We’re failing at answering malware and hacked site questions in groups on Facebook, that are dedicated on helping people learn and troubleshoot WordPress. When it comes to malware and cleaning up websites, when I see someone post about it in a WordPress help group on Facebook, I cringe. Why? Because I know what type of dumb answers are going to be shared, and they aren’t always a completely true or thorough answer.
How we are failing at helping people learn about hacked sites and malware in WordPress
Some of the answers are usually:
- Use this plugin or that plugin.
- Make the host clean it it for free.
- Statement: Malware is so easy to to remove. It’s always so obvious.
- Use this malware cleanup service or that service.
- Do a scan and remove the files that come up.
There’s more that I’ve seen on different WordPress support groups over on Facebook, but generally, a lot of them are somewhat similar to this list.
Use this plugin or that plugin
A malware plugin or security plugin is not always going to pick up all malware. Even Clam AV and other outside scanners don’t pick up every type of possible infection.
Make the host clean it it for free
The web host is not responsible if you use bad passwords (for the host, FTP/sFTP, database, WordPress), don’t update your site (WordPress core, outside scripts, plugins, themes), or have working clean backups (which would save you more headaches from cleaning, both time and money). YOU ARE RESPONSIBLE FOR YOUR WEBSITE. They won’t clean it for free unless it’s actually part of an add-on security service you previously purchased. Frankly, it’s even in most web host terms of services that you should be keeping any running scripts up-to-date too. That’s why, in some web hosts, they suspend your site until it is cleaned.

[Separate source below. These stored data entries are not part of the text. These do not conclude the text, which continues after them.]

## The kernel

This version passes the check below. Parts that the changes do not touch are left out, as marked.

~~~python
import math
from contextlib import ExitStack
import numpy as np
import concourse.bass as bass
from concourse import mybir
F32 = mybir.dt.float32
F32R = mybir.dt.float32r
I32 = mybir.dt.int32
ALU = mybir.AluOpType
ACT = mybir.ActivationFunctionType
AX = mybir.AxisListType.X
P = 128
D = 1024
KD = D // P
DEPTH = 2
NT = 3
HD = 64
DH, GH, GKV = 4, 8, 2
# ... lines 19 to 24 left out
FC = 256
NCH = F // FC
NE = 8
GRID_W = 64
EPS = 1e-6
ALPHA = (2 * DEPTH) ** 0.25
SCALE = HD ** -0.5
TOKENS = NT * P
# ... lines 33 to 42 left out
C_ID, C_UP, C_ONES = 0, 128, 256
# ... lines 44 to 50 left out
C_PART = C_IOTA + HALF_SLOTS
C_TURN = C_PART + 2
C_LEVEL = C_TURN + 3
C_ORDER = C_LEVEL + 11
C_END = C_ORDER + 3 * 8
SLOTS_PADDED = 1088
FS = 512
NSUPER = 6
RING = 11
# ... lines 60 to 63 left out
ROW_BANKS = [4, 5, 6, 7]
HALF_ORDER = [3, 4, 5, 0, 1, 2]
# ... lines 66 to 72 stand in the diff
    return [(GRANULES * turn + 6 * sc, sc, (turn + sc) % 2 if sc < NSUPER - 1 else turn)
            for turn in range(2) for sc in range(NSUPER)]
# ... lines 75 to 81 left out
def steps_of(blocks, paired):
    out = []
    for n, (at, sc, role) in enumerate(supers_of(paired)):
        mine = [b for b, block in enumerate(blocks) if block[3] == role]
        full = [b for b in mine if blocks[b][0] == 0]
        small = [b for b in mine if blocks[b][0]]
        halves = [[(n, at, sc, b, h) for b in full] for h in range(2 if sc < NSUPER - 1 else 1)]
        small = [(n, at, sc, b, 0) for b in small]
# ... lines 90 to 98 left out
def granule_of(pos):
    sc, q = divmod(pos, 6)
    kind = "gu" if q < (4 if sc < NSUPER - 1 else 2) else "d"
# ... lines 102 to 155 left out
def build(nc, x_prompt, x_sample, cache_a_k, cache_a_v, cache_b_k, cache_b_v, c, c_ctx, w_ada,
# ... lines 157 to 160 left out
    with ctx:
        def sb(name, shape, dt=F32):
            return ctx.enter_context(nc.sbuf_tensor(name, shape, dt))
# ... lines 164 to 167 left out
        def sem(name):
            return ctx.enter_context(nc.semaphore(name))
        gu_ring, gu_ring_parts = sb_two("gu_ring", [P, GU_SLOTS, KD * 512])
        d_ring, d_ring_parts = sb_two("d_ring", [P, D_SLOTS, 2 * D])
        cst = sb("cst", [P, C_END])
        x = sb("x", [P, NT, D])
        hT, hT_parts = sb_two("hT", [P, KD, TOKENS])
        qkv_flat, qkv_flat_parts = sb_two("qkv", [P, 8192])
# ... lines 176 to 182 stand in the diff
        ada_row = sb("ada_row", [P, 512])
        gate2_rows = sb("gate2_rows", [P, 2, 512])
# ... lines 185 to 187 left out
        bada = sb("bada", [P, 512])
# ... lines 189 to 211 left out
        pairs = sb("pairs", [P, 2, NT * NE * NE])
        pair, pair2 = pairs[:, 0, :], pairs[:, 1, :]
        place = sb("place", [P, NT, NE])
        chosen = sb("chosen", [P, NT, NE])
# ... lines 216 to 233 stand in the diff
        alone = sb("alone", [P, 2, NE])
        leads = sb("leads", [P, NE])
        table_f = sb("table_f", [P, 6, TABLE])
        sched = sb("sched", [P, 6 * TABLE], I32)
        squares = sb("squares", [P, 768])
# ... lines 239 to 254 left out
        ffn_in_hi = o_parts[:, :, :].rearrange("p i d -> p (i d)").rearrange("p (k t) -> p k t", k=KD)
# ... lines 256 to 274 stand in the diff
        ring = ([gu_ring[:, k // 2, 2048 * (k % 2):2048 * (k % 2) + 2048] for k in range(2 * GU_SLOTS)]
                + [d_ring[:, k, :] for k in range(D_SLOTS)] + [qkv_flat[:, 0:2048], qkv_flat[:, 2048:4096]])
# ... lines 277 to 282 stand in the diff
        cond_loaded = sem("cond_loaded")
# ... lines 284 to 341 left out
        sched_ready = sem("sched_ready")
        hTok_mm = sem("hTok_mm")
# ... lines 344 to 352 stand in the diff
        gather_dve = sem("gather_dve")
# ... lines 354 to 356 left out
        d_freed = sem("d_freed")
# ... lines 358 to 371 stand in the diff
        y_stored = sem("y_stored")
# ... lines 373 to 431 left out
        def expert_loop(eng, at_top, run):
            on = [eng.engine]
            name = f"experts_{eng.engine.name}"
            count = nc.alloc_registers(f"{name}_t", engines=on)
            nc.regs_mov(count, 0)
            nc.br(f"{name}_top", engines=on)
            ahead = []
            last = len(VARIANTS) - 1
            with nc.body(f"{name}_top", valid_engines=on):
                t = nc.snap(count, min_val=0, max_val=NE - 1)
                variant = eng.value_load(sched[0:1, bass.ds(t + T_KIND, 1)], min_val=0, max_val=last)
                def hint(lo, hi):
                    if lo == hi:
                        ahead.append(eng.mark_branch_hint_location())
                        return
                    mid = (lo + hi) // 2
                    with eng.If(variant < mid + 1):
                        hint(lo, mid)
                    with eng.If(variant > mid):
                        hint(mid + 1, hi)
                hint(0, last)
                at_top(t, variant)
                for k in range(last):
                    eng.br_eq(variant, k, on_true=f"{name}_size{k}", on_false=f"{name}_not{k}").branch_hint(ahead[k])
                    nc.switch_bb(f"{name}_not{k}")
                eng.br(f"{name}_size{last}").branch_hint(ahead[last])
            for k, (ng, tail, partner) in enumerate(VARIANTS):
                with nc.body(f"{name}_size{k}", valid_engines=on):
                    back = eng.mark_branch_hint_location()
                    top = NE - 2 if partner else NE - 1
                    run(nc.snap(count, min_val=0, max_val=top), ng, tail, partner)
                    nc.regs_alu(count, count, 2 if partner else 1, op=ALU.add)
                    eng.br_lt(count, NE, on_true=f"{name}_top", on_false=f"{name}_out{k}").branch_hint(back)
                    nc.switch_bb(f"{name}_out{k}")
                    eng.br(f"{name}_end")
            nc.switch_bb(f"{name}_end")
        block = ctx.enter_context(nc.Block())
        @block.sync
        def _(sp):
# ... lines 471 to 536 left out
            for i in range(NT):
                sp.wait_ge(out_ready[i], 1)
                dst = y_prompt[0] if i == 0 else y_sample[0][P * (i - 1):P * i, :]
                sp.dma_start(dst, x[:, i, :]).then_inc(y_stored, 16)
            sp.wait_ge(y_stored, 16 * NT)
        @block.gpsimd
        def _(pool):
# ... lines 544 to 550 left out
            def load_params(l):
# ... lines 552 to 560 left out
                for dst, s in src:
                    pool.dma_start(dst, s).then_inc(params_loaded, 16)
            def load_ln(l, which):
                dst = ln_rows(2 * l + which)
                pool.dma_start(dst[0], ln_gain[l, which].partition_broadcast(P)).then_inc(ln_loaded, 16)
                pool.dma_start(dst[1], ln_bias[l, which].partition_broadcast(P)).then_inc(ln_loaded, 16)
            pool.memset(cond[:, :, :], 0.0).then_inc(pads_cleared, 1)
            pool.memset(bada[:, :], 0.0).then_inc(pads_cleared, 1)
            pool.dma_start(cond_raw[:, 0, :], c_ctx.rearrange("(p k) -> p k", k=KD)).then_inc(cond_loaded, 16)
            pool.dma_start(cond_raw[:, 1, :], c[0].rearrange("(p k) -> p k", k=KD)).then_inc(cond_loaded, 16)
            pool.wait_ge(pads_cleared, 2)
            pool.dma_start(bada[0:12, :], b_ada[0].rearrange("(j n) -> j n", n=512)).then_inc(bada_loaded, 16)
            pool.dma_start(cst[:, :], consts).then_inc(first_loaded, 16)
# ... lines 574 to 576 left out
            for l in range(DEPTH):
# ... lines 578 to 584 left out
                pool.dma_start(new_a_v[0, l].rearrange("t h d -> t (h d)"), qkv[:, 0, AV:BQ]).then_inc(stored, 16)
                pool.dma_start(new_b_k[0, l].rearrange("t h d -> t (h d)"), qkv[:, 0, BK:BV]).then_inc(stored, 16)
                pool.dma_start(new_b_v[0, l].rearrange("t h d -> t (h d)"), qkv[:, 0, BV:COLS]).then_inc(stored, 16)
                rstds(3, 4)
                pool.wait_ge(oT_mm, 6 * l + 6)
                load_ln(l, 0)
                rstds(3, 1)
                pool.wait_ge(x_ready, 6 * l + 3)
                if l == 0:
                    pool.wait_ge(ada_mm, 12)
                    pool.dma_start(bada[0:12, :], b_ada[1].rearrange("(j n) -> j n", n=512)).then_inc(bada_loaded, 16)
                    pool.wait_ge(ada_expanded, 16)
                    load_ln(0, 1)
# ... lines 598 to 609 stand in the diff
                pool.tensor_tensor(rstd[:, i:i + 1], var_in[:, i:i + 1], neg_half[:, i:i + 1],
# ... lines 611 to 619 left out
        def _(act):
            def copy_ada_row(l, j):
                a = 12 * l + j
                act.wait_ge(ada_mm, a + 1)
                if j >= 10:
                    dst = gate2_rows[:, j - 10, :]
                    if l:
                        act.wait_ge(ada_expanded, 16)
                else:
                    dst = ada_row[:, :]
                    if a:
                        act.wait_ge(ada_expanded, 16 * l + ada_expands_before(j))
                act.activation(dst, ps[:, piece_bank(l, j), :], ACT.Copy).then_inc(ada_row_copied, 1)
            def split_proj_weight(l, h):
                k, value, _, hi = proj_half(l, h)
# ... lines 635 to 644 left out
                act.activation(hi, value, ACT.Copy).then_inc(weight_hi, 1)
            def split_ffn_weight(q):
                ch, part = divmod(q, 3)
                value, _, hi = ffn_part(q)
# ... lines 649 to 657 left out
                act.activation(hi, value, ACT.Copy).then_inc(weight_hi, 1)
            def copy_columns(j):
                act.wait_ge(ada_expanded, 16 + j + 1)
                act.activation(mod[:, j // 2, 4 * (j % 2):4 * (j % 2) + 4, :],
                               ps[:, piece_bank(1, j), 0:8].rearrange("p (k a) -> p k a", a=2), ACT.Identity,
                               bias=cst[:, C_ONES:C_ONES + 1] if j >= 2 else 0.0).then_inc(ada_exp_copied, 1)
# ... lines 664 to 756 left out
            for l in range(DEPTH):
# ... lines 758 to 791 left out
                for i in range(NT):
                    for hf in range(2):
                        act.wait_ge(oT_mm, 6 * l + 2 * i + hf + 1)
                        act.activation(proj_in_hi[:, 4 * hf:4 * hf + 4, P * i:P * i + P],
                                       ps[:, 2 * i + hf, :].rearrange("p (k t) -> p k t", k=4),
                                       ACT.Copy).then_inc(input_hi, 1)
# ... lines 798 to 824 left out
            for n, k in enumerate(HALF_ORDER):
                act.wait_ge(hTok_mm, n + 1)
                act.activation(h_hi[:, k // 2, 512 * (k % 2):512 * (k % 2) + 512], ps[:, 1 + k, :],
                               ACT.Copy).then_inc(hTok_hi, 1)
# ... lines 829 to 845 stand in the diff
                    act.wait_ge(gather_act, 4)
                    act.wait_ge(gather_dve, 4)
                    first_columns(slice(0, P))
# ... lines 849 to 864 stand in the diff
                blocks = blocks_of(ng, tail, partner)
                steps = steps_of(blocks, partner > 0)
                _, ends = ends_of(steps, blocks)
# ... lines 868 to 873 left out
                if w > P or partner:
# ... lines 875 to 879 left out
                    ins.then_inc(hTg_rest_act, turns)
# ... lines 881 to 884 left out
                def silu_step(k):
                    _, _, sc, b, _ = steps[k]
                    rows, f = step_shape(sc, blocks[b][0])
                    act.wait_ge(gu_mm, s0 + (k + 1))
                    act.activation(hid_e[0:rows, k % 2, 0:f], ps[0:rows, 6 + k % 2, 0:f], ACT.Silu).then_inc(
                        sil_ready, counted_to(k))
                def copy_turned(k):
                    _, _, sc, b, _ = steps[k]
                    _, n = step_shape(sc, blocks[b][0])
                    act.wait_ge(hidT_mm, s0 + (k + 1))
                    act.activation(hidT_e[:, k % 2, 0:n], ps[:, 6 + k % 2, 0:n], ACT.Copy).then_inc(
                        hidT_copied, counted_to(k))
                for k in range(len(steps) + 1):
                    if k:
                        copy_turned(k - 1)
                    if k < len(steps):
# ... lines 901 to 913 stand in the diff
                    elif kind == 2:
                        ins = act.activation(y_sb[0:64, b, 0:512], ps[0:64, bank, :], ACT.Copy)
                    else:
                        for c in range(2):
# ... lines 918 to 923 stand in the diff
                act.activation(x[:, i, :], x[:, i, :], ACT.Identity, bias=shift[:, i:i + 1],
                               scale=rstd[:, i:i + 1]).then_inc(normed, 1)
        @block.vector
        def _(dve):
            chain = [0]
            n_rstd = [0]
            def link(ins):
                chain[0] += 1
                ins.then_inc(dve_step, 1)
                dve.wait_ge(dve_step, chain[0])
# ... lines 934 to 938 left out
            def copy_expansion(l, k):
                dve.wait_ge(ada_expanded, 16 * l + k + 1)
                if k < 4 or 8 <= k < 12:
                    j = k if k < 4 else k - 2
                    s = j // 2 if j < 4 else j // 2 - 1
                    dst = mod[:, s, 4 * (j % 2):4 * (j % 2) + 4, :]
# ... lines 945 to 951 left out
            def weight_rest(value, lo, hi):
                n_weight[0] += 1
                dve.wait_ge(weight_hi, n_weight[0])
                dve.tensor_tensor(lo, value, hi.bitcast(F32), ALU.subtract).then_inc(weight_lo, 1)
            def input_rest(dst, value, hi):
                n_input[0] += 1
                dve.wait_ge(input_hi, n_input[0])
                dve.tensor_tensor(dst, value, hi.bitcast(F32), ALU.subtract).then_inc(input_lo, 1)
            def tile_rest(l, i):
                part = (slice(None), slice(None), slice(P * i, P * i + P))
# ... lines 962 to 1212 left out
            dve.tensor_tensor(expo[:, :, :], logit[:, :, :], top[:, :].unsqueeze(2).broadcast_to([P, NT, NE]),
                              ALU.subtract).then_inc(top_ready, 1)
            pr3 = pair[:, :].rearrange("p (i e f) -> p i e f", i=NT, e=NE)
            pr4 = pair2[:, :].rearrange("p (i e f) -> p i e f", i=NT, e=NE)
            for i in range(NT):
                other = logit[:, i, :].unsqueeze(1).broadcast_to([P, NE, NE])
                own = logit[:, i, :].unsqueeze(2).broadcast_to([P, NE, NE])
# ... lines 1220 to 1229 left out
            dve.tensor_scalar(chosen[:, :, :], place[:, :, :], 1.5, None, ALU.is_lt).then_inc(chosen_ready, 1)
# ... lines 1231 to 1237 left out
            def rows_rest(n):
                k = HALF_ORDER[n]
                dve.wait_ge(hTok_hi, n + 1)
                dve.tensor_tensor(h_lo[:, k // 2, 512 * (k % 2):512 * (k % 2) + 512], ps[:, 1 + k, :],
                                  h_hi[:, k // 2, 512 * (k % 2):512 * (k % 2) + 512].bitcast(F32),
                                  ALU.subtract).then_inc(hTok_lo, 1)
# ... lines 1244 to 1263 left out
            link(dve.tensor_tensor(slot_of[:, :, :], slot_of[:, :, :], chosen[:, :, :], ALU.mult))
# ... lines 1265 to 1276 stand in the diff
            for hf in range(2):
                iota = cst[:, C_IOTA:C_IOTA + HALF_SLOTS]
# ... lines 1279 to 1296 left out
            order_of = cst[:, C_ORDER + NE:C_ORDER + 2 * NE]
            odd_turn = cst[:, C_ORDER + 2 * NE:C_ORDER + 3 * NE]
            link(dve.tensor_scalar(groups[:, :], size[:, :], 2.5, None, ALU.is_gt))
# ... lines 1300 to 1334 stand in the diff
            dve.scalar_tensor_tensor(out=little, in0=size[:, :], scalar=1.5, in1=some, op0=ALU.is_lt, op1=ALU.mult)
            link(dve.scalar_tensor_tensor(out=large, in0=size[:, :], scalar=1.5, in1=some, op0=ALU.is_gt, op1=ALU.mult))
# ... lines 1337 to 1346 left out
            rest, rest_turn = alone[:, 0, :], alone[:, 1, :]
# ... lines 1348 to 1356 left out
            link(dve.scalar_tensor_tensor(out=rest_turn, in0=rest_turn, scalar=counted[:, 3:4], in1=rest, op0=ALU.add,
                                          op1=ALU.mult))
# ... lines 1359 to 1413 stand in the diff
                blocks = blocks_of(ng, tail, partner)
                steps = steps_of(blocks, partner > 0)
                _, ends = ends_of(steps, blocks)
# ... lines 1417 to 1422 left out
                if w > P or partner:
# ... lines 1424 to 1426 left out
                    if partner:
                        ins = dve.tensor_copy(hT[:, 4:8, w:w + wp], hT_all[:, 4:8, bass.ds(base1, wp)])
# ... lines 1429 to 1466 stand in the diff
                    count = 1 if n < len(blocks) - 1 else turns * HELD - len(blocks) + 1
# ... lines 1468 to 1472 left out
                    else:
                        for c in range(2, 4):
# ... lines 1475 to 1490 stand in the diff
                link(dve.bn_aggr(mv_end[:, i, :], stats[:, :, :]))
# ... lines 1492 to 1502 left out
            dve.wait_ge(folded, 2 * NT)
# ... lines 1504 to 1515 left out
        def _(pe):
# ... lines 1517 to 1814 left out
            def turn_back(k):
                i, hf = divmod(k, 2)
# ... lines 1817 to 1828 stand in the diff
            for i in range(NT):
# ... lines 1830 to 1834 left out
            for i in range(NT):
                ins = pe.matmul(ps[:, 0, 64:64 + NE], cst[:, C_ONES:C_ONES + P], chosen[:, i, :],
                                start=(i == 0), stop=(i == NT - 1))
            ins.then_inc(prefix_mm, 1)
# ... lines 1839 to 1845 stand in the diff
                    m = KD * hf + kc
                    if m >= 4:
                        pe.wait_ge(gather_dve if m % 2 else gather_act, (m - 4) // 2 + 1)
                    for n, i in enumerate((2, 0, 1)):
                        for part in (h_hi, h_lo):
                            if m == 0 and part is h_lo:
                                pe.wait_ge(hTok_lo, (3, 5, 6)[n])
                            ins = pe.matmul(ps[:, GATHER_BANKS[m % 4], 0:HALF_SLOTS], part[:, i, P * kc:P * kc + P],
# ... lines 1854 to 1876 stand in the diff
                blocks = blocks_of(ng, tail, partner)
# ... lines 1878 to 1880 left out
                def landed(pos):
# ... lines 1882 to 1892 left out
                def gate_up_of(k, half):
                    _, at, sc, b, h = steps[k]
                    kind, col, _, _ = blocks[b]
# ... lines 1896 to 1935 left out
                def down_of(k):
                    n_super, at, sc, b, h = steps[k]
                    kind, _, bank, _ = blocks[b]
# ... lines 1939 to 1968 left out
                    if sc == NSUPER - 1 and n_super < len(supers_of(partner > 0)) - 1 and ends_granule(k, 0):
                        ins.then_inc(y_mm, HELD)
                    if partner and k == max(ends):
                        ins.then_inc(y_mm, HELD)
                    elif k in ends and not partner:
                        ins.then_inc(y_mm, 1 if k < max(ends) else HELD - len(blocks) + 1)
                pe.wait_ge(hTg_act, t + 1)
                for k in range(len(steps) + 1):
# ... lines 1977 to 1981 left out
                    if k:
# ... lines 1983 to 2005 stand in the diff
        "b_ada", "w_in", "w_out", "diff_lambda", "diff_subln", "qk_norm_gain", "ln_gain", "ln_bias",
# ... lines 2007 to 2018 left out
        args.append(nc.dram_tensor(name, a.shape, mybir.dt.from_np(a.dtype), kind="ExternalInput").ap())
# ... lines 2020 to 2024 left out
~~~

Statement: Malware is so easy to to remove. It’s always so obvious.
FALSE! FALSE! FALSE! Because there are cases that some malware and website virus scanners do no pick up everything, some things, are not so obvious. I’ve seen some really badly infected sites over the years, even multiple types of infections, and I’ve cleaned a few thousands sites in the past decade and a half. Some I’ve had to manually hunt it down. Some sites were so hacked that no files and a database was left. Some sites, ALL of it was gone, and the website owner didn’t have a single backup (even with the host.)
This type of statement usually comes from someone arrogant and knowledgeable enough in malware cleanup and security, but usually not advanced enough. People who know better and have seen the worst of what can happen, don’t say this type of thing.
Use this malware cleanup service or that service.
Great! But what if the person wants to try it themselves first? Why not nudge them in the direction of a tutorial first, THEN you can suggest a service. I like making money, but I’d rather at least give them the option of trying it out and also the option of choosing a service. Be helpful before selling something. They will choose what will work for them, and frankly a tutorial may give them the idea of whether they really want to tackle cleaning up and re-securing their website.
Do a scan and remove the files that come up.
Okay? Sure. That’s all?
NO IT IS NOT THAT SIMPLE. This type of answer helps no one. It doesn’t even address putting a security method in place and even other important things. It doesn’t address redoing all passwords, or even a backup plan. This is an incomplete answer. In this case, don’t even answer if you can’t be bothered to provide a proper sequence of steps to removing malware and securing site, as well as other preventative security tips.
How can we add more value to the WordPress malware support questions?
Let’s be more helpful and thoughtful. The majority of users join WordPress support groups to either get help, network, share knowledge, and in some groups, even make money or promote their brand. The problem is, that incomplete answers don’t really help anyone. It’s like throwing a lifesaver to a drowning person, but not doing anything to help lead them back to safety.
One of the pain points in the WordPress community is getting newbies help, whether just sharing a link to a proper tutorial resource, or giving them directions. It only takes moments, and believe me, from experience, they’ll appreciate it. If you’re burnt out, sit back and let someone else do it.
However, for those in the community who know security and know where some really great basic tutorials are, I’ve got a challenge for you. If you see a thread for malware and hacked questions, and the majority of the comments are incomplete answers to thoroughly cleaning an infected site, jump in and send them in the right direction. Don’t be afraid to point out that while some of the answers are right, they are not going to completely help them.
If you have done this, fantastic! It brings me joy to see that a new WordPress user has been helped.